Outrageous Red Lettuce and Black Seeded Simpson – This crop took a beating with the hail earlier this week. So if you see ragged, limp leaves etc it is due to that. We tried to clean it up the best we could.


Carrots are a wonderful root vegetable. Place in your refrigerator and eat raw or cooked.

Carrots – Boy did this group of carrots take off – enjoy!

Arugula – This leafy vegetable is in the family Brassicaceae known for its fresh, tart, bitter, and peppery flavor. It is good to include in salads, and I would encourage you to try it in other dishes.

Kohlrabi – This crop is at its end. We are hopeful to get more in your box before the end of September.

Onions Enjoy the purple onions this week. Such a beautiful color.

Garlic – While these bulbs of garlic are small, they have good flavor.

Detroit Dark Red Beets – The entire plant is edible – that includes the leaves. Here are some ideas from Martha Stewart on how to use your beets.



Cucumbers – I don’t know about you, but I love the smell of cucumbers. We had a request about canning pickles. Perhaps you want to give a refrigerator pickle a try first. Here is a link to a recipe on Taste of Home and another from Martha Stewart.

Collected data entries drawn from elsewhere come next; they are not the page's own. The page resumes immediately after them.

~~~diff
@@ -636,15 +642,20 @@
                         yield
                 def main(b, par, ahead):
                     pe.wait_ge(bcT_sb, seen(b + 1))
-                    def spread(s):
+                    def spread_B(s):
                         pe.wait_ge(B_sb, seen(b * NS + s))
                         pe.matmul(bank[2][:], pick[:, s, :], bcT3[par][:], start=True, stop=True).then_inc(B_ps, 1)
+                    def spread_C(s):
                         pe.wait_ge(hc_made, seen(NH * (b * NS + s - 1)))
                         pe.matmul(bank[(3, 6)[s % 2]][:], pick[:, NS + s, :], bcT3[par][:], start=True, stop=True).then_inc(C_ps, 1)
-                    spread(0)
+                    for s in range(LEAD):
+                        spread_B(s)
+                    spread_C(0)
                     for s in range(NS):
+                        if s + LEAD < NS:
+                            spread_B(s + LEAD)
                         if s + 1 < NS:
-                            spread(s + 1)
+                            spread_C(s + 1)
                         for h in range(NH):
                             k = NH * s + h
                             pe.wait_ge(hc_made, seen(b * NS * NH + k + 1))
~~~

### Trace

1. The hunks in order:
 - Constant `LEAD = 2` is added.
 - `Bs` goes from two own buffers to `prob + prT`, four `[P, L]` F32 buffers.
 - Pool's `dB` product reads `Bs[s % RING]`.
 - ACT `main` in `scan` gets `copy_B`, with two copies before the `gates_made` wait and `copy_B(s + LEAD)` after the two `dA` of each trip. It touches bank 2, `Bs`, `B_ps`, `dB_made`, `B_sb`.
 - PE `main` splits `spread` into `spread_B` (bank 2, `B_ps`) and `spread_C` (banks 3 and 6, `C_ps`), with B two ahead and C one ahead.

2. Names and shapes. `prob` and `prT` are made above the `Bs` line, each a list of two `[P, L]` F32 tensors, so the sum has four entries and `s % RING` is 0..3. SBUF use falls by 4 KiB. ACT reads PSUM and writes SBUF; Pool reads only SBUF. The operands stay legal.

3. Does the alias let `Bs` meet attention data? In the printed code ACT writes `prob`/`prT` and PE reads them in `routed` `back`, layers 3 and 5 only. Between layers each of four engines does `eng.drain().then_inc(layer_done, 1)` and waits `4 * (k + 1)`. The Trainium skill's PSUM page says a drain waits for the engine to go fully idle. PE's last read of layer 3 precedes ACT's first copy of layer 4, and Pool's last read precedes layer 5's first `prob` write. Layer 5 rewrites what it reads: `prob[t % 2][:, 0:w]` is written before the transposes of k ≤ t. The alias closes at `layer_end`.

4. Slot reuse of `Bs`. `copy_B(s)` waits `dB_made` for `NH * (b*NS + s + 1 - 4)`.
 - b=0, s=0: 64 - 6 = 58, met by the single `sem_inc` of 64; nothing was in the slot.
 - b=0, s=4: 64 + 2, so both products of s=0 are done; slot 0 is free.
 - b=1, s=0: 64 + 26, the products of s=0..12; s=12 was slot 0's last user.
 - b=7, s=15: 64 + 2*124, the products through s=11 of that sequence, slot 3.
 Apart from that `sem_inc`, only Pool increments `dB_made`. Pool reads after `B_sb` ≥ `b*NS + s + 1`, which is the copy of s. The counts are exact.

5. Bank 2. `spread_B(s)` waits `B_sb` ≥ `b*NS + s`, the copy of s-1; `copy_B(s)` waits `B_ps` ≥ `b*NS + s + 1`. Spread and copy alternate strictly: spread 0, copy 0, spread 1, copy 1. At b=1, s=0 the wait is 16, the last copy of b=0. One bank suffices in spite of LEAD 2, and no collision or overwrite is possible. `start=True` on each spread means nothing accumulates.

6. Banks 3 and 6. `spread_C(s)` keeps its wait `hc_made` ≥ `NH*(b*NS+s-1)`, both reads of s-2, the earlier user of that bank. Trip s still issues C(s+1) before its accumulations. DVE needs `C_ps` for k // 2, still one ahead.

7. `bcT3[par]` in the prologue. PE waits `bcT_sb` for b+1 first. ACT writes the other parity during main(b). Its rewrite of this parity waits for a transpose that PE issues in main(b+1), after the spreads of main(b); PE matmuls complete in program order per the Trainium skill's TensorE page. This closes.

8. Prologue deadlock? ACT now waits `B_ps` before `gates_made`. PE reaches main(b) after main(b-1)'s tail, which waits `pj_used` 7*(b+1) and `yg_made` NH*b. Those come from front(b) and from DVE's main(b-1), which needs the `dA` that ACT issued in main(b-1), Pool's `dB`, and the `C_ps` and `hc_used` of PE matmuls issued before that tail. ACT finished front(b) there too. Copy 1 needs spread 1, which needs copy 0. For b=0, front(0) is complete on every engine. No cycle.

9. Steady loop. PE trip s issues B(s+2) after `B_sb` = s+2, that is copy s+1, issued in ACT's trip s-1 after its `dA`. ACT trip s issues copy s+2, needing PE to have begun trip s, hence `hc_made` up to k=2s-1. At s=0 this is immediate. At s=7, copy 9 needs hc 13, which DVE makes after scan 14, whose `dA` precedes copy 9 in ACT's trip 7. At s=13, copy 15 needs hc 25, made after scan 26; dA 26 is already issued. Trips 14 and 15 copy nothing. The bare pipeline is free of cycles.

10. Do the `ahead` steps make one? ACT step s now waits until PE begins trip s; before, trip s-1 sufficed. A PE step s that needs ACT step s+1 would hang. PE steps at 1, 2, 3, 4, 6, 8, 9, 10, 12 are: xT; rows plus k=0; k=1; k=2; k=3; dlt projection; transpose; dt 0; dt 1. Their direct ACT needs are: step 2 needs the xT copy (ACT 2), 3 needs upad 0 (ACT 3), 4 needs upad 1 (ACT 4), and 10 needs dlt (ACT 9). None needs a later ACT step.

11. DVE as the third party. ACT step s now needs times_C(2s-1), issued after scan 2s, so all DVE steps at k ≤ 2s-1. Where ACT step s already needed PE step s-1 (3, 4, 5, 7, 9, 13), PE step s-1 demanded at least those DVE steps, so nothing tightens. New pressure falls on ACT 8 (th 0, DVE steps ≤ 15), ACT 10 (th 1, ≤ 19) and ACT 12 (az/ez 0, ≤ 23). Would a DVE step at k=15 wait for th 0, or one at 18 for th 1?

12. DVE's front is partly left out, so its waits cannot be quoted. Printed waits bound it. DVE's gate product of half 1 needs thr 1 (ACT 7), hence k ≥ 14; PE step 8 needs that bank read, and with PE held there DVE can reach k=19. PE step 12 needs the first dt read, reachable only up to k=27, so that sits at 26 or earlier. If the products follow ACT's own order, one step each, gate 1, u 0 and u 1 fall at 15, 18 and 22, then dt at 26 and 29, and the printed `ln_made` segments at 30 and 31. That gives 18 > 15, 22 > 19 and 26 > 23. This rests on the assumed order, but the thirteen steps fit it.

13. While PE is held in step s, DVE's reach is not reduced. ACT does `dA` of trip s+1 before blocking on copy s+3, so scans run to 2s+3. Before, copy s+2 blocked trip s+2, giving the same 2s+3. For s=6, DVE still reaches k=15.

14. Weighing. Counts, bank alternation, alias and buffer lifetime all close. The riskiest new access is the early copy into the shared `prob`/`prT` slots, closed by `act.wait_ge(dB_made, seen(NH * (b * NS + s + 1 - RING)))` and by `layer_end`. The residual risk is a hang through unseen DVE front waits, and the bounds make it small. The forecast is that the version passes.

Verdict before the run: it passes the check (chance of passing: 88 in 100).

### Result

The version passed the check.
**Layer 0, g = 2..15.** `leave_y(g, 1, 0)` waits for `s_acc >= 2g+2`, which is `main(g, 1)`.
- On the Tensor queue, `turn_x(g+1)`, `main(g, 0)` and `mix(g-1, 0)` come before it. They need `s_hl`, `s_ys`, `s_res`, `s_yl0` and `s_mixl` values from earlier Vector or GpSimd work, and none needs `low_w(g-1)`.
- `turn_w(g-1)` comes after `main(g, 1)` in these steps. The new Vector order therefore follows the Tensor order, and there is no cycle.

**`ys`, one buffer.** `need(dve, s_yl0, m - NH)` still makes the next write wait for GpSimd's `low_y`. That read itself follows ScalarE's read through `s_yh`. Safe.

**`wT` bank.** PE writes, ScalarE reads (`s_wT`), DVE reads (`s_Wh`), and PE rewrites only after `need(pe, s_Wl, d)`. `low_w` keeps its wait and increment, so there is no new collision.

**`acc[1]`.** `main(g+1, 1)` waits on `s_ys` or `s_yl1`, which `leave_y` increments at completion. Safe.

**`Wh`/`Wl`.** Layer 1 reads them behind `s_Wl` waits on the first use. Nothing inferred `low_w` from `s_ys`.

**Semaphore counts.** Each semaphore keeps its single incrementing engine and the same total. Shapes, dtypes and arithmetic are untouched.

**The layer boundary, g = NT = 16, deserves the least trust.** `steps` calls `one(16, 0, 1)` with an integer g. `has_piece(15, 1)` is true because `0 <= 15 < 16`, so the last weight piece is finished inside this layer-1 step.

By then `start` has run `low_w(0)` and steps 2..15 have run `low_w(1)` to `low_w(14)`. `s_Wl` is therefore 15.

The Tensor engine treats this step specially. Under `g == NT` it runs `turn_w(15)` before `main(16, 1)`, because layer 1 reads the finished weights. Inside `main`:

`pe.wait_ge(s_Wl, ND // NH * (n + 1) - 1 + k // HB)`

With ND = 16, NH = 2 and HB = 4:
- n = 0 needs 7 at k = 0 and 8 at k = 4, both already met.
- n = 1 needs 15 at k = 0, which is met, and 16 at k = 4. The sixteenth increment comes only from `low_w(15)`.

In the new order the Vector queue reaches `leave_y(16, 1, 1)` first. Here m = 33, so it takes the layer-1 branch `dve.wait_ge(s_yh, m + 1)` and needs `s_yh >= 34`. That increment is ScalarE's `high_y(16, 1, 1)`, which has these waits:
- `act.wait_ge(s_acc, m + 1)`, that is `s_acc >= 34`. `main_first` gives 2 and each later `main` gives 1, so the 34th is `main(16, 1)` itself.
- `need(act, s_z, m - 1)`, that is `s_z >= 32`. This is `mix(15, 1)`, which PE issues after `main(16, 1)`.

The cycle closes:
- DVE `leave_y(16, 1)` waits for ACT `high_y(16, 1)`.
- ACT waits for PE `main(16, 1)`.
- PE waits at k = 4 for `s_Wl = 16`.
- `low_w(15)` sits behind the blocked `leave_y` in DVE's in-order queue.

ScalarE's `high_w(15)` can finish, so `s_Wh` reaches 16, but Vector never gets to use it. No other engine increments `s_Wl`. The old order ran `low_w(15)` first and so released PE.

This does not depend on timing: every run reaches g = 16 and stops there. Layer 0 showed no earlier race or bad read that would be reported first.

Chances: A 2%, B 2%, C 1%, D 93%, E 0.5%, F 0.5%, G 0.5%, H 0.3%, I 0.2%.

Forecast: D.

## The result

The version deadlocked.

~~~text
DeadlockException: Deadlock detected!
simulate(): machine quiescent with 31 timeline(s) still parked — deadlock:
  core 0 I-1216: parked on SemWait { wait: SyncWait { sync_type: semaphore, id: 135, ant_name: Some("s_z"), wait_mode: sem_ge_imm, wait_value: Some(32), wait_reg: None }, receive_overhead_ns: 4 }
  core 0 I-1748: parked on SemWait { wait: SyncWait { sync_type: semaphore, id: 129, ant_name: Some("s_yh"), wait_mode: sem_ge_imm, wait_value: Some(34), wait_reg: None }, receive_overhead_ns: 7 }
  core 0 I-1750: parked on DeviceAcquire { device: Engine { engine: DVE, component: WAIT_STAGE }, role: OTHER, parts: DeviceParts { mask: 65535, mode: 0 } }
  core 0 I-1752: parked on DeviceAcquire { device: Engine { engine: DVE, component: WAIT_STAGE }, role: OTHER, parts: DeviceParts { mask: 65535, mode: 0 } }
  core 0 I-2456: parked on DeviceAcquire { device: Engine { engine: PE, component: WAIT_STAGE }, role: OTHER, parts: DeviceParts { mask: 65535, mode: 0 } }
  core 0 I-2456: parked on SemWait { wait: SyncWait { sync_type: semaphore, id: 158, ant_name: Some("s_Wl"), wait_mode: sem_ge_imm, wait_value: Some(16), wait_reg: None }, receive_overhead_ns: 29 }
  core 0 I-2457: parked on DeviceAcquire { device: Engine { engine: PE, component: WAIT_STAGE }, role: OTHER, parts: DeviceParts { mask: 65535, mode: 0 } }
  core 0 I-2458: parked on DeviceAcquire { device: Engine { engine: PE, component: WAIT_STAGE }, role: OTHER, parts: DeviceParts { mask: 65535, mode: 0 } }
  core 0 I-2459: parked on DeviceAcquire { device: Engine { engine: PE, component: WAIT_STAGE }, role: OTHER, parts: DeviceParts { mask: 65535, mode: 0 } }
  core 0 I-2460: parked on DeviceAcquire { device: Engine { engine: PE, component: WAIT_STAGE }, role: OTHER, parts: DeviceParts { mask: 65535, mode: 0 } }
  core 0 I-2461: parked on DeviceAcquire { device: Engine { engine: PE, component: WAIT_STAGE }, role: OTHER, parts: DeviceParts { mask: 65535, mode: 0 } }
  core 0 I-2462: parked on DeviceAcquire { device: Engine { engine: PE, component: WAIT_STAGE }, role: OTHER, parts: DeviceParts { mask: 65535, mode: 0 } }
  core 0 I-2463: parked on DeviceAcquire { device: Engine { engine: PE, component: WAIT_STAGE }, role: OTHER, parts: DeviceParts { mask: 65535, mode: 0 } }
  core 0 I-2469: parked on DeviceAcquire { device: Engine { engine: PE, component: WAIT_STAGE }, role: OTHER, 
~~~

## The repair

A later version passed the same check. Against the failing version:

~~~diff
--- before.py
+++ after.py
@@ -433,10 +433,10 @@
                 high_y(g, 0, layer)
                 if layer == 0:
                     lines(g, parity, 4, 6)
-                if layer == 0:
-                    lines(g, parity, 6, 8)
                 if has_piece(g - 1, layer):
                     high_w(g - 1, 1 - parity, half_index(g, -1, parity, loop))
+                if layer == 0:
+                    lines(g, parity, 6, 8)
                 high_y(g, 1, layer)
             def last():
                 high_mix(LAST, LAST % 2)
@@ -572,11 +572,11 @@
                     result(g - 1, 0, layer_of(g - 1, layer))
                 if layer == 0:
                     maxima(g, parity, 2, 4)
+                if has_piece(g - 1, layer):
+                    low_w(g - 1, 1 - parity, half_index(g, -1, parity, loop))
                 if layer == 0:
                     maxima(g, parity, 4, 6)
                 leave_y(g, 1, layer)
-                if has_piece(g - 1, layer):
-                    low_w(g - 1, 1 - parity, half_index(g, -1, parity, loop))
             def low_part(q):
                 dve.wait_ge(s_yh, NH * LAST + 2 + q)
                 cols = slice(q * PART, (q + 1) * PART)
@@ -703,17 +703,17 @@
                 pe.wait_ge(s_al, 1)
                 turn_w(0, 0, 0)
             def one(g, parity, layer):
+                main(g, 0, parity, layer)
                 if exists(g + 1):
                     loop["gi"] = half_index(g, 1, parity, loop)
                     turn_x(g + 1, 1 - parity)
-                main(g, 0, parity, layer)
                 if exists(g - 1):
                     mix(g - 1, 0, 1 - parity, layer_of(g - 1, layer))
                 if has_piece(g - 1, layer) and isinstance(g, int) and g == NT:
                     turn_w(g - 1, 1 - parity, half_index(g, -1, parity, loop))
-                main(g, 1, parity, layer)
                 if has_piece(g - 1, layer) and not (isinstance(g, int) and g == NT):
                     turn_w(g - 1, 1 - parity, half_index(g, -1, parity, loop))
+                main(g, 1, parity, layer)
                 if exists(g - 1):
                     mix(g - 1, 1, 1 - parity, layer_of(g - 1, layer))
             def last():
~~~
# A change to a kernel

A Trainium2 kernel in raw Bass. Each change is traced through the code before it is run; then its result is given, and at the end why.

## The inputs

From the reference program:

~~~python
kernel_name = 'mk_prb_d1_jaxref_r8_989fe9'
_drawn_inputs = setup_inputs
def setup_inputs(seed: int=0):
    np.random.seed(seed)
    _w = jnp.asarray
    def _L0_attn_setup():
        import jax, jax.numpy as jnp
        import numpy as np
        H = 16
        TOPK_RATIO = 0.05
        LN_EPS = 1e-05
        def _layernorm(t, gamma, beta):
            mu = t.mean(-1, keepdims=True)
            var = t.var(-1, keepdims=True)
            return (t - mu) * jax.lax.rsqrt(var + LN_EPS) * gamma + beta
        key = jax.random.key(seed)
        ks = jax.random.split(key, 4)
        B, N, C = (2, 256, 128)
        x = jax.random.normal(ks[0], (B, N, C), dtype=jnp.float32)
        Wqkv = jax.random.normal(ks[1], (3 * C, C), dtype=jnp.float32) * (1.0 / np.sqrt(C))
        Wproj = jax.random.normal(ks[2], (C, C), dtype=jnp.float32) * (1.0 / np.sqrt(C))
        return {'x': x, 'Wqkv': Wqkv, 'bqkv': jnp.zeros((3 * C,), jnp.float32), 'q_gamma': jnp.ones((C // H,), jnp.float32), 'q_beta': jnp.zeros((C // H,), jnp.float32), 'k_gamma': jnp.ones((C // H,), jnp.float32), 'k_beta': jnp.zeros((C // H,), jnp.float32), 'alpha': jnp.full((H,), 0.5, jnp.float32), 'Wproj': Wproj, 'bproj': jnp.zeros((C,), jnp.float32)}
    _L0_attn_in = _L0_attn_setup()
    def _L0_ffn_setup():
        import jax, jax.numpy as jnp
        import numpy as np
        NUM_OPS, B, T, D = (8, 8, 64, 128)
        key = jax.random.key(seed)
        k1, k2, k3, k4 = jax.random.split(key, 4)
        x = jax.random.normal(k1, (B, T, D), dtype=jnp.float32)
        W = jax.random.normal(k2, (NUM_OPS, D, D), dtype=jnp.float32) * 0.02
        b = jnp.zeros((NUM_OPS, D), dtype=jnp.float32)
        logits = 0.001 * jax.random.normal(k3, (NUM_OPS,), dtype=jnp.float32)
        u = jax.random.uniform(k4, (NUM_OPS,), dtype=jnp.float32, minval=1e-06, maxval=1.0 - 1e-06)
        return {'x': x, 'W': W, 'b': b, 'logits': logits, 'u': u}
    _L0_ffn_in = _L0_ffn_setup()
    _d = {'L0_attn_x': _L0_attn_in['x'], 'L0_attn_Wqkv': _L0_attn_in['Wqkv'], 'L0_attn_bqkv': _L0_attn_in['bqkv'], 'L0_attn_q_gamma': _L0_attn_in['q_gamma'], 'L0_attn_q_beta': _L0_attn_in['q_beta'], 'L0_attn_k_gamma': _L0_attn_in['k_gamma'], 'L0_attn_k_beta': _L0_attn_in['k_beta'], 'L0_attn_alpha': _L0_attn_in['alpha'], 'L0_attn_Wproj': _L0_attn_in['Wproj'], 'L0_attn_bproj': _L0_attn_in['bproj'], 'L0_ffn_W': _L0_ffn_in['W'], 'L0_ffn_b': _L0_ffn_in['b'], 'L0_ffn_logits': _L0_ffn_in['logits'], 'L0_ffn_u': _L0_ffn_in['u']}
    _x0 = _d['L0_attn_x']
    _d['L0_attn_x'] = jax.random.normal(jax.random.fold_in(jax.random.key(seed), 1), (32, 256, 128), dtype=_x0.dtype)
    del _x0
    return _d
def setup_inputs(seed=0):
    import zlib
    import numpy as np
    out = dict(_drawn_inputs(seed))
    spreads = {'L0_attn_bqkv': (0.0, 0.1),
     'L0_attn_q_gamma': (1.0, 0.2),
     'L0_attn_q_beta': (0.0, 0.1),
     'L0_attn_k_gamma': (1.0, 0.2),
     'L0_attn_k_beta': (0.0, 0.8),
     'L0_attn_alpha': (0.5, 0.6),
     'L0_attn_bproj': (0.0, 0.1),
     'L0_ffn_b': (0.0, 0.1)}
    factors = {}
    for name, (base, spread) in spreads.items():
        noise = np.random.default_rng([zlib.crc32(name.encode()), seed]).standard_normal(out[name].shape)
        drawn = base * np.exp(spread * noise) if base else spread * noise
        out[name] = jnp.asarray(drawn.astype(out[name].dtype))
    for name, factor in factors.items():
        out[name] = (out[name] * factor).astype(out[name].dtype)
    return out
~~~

Sunburst Patty Pan Summer Squash – I’ve been using this like zucchini in recipes.

Zucchini – We have another crop planted as it is like the plants experienced a sudden death syndrome. So look for more next month.

Potatoes – The Kennebec is a wonderful baking potato. See how potatoes are harvested in Idaho on America’s Heartland.

Basil – An herb I enjoy using when grilling or making tomato sauce. Learn from Martha Stewart some tips and tricks.



Arrangement – A variety of flowers including zinnias, rudebeckia, hostas, sunflowers and more.


Recipe of the Week


These zucchini brownies are a favorite.

Fudgy Zucchini Brownies

2 cups all-purpose flour

1/3 cup baking cocoa

1-1/2 teaspoons baking soda

1 teaspoon salt

2 cups shredded zucchini

1-1/2 cups sugar

3/4 cup vegetable oil

1/2 cup chopped walnuts

2 teaspoons vanilla extract


1/4 cup butter, cubed

1 cup sugar

1/4 cup milk

1/2 cup semisweet chocolate chips

1/2 cup miniature marshmallows

1 teaspoon vanilla extract

1/2 cup chopped walnuts, optional


  1. In a large bowl, combine the flour, cocoa, baking soda and salt. In a small bowl, combine the zucchini, sugar and oil; stir into dry ingredients until blended. Stir in walnuts and vanilla.
  2. Pour into a greased 13-in. x 9-in. baking pan. Bake at 350° for 35-40 minutes or until a toothpick comes out clean. Cool on a wire rack for 30 minutes.
  3. In a large saucepan, melt butter; stir in sugar and milk. Bring to a boil over medium heat, stirring frequently. Cook and stir 1 minute or until smooth. Remove from the heat. Stir in chips and marshmallows until melted and smooth; add vanilla. Spread over brownies. Sprinkle with walnuts if desired.